Goal of the exercise:
The stretch wanted below opens at the line containing "## The check" and closes at the line containing "for j, ps in". Please return it exactly, with no other lines.
---- Data under study
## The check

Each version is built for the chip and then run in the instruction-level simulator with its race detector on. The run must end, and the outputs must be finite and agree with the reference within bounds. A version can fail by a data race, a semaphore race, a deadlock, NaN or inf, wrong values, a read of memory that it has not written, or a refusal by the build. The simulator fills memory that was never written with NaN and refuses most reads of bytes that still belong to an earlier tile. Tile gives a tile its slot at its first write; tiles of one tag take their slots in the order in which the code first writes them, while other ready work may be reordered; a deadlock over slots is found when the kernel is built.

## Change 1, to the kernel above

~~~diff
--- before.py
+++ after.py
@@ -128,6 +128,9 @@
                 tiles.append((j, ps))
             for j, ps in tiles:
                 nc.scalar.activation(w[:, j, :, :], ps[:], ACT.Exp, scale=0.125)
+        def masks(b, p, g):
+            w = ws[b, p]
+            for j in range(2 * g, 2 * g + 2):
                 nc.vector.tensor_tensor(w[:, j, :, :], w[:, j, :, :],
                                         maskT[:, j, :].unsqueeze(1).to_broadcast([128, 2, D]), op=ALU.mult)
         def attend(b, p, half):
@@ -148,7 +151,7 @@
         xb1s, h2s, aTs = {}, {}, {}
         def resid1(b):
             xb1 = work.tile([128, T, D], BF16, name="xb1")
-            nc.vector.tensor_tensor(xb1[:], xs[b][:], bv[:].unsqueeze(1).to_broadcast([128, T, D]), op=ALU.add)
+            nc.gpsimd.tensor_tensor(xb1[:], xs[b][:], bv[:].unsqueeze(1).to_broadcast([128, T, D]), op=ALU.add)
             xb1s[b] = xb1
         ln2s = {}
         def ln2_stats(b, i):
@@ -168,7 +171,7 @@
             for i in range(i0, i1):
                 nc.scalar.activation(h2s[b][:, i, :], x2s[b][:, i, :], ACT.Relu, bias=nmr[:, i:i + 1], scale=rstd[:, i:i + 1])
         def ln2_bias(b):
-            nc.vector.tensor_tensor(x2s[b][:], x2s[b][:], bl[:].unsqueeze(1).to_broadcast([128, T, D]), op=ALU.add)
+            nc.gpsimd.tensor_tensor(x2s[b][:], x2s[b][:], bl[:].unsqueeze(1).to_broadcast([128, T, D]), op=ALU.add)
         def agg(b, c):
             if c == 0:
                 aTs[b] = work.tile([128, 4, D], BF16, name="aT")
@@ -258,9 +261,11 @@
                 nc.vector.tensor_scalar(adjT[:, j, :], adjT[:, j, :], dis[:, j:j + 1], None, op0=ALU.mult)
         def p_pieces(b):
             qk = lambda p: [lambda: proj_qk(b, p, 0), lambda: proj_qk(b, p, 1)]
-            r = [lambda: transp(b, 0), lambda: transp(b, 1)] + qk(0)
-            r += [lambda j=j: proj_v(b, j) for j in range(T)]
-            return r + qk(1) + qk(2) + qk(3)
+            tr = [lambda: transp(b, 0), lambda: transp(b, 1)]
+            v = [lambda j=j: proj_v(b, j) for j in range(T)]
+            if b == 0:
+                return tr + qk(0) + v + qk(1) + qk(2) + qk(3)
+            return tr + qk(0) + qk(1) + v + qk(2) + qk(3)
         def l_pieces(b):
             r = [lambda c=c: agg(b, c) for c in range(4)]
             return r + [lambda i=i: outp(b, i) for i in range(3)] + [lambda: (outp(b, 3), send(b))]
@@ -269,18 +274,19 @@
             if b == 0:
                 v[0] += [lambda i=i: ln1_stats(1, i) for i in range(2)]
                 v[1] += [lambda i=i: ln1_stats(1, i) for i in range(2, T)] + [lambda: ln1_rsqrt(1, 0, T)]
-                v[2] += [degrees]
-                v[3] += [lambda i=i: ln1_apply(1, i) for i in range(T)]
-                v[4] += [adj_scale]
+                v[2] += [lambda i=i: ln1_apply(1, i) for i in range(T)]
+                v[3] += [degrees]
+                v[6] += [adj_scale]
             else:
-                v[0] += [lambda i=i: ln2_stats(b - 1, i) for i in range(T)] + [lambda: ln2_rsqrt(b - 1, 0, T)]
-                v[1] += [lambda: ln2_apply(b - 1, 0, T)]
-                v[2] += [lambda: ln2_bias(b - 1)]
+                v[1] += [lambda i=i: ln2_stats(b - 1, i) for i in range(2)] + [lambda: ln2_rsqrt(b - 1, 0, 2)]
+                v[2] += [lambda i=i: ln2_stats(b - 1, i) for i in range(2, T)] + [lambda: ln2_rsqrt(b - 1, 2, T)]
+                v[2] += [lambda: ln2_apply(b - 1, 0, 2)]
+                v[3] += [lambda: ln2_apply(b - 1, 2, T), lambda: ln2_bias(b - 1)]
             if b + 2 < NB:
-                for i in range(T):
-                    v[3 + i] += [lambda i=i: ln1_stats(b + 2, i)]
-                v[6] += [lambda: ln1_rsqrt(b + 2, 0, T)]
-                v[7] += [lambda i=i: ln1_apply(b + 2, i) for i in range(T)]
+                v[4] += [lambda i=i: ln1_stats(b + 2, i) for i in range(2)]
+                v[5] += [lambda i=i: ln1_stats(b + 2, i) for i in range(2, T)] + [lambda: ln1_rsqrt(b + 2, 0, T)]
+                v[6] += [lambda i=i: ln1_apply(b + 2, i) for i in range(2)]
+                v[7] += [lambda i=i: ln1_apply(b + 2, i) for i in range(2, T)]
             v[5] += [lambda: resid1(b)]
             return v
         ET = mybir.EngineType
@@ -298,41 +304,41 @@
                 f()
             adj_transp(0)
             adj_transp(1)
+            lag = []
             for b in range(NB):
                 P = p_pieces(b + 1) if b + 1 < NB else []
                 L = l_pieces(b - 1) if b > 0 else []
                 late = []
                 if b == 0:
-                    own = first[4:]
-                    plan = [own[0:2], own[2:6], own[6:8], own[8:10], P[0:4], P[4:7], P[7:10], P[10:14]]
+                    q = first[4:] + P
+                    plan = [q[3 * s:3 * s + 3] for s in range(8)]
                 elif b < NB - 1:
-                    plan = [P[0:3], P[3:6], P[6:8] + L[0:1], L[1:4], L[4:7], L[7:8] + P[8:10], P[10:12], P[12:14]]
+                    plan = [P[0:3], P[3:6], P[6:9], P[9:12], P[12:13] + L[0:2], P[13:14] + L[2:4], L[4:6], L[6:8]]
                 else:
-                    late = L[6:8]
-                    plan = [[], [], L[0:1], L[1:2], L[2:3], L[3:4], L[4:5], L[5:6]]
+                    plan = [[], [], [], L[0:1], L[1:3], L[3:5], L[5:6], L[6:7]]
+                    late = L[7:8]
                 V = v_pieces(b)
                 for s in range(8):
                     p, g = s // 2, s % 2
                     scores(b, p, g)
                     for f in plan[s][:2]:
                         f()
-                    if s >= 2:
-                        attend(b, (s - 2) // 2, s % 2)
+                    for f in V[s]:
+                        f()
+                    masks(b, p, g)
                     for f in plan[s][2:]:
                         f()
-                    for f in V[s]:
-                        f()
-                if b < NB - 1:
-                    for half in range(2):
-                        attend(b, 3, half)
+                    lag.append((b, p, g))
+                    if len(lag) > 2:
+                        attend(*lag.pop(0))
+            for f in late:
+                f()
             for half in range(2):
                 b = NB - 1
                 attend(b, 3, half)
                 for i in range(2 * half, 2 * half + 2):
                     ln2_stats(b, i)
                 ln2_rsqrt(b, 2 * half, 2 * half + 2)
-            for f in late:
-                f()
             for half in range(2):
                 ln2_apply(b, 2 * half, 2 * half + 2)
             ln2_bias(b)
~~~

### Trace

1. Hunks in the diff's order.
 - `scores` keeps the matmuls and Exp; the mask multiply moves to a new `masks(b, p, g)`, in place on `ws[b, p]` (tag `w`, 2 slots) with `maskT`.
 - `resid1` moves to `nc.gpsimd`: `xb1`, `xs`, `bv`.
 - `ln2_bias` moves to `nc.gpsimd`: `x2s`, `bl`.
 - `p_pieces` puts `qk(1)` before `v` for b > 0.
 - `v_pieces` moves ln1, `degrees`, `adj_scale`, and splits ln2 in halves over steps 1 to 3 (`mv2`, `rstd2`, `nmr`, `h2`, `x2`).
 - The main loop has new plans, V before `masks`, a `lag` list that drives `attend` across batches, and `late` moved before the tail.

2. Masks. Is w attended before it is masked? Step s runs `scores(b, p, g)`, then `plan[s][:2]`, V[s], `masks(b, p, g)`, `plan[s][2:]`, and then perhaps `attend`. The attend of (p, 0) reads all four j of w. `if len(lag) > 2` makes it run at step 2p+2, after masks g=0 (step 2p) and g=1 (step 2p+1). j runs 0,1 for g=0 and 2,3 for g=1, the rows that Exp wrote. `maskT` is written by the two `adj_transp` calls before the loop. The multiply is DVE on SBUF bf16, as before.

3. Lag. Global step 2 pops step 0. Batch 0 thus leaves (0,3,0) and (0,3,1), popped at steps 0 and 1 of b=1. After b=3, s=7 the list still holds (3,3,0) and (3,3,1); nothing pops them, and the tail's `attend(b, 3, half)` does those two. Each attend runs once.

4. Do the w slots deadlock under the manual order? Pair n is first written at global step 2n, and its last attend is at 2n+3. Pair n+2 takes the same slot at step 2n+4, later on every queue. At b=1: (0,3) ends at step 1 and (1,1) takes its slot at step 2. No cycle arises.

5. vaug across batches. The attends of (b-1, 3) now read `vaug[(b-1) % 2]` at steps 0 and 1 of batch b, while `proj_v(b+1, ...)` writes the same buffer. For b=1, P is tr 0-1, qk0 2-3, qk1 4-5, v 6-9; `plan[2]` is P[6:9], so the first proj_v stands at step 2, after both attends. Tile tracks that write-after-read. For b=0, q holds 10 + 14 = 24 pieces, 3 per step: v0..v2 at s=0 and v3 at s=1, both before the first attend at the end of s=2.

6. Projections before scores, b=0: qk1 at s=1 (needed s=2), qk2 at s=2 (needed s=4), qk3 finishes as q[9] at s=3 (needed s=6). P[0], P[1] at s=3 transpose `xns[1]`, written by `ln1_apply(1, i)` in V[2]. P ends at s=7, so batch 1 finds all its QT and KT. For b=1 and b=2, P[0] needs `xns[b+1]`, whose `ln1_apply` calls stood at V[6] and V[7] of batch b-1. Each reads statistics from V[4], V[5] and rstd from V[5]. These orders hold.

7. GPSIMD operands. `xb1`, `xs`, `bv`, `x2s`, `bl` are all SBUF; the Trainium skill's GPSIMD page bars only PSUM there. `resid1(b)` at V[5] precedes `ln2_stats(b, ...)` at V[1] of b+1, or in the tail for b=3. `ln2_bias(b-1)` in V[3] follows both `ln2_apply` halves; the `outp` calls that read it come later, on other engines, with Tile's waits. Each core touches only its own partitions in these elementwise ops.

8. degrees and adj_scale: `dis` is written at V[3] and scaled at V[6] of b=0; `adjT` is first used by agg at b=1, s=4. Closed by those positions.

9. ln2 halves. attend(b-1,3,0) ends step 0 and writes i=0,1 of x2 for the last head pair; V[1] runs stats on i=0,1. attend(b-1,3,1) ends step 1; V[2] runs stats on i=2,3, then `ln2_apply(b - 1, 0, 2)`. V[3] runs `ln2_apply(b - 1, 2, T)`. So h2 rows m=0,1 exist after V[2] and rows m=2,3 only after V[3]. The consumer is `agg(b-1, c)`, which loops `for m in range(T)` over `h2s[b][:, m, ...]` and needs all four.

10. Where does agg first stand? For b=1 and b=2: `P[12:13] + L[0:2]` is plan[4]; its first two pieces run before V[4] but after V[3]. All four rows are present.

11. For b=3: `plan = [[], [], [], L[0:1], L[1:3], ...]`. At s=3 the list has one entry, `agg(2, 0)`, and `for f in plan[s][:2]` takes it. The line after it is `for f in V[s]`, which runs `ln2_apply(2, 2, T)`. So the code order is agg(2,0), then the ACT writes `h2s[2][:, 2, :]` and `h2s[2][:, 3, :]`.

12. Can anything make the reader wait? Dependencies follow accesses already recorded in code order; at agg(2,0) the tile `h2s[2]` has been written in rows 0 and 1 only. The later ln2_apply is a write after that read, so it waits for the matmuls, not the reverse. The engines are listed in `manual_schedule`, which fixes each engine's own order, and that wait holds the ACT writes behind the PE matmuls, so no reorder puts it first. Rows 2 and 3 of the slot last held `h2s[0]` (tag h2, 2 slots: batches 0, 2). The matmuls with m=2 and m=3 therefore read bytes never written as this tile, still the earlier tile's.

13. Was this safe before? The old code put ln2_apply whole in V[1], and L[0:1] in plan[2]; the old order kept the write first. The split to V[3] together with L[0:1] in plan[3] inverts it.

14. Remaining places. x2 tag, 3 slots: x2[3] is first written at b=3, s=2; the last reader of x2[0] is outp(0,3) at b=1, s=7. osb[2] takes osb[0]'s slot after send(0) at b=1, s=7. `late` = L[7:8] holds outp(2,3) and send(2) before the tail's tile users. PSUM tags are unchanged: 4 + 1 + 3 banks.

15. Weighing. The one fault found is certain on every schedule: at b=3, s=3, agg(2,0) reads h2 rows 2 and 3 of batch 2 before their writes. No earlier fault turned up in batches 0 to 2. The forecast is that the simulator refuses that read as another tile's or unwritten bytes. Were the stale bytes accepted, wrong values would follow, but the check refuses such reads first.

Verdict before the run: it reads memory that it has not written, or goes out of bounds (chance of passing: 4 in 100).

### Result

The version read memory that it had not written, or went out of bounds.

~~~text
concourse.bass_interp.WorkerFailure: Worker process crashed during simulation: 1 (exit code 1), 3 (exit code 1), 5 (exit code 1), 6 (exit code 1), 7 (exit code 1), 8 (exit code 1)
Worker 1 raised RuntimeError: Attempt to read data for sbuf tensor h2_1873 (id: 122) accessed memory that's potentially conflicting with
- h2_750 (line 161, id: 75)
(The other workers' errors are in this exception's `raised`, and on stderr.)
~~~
--------
---- Data under study
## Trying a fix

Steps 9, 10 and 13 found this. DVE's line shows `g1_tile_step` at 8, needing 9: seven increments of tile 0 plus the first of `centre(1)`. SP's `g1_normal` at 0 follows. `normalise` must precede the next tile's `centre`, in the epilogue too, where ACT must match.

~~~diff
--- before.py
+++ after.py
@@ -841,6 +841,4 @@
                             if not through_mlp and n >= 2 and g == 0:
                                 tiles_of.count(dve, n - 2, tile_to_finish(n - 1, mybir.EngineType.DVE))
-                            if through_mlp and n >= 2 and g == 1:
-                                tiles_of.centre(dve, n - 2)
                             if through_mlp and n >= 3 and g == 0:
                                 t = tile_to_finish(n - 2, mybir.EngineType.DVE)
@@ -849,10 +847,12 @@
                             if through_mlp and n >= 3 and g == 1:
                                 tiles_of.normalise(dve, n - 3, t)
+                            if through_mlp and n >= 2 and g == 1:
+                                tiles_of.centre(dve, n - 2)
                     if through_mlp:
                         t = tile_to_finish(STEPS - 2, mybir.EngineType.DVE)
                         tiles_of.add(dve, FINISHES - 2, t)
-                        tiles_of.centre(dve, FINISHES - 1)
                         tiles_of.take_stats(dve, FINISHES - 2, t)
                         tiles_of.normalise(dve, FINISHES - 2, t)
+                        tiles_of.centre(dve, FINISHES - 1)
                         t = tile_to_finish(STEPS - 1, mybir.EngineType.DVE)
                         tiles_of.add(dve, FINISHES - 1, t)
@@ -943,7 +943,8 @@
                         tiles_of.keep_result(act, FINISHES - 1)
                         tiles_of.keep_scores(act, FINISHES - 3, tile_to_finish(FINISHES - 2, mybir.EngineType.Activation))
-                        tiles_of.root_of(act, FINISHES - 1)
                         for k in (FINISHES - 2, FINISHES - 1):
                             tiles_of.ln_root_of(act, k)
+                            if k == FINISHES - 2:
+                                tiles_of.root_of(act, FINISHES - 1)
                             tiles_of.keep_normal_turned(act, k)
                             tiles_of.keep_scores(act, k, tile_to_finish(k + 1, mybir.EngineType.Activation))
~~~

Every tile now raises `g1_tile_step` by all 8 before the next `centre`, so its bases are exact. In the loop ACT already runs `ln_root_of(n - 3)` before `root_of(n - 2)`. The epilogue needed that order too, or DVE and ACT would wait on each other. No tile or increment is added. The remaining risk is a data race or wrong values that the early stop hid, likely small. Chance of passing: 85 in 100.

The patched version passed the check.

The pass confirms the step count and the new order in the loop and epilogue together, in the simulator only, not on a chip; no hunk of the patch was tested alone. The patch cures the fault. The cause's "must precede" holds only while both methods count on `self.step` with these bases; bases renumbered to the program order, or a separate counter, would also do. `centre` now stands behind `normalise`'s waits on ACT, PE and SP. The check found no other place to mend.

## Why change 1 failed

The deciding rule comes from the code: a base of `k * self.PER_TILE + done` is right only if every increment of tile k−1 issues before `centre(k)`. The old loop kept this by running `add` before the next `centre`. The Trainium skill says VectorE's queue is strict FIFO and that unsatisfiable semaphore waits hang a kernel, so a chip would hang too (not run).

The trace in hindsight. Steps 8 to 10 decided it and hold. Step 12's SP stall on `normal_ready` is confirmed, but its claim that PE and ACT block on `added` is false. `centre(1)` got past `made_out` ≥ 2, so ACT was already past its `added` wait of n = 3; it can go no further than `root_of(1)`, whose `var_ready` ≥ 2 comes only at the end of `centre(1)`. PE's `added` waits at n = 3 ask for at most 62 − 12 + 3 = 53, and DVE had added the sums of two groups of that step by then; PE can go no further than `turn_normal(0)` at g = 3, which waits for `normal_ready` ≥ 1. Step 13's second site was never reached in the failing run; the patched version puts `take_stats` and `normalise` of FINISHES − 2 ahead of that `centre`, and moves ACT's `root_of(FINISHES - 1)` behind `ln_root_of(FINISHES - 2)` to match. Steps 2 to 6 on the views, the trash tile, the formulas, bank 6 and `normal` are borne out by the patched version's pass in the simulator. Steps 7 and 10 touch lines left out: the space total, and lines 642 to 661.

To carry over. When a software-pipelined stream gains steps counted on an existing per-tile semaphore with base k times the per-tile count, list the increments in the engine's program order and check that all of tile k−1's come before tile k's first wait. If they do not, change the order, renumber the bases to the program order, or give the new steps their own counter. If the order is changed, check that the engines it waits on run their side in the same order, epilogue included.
--------
Written response:
## The check

Each version is built for the chip and then run in the instruction-level simulator with its race detector on. The run must end, and the outputs must be finite and agree with the reference within bounds. A version can fail by a data race, a semaphore race, a deadlock, NaN or inf, wrong values, a read of memory that it has not written, or a refusal by the build. The simulator fills memory that was never written with NaN and refuses most reads of bytes that still belong to an earlier tile. Tile gives a tile its slot at its first write; tiles of one tag take their slots in the order in which the code first writes them, while other ready work may be reordered; a deadlock over slots is found when the kernel is built.

## Change 1, to the kernel above

~~~diff
--- before.py
+++ after.py
@@ -128,6 +128,9 @@
                 tiles.append((j, ps))
             for j, ps in tiles:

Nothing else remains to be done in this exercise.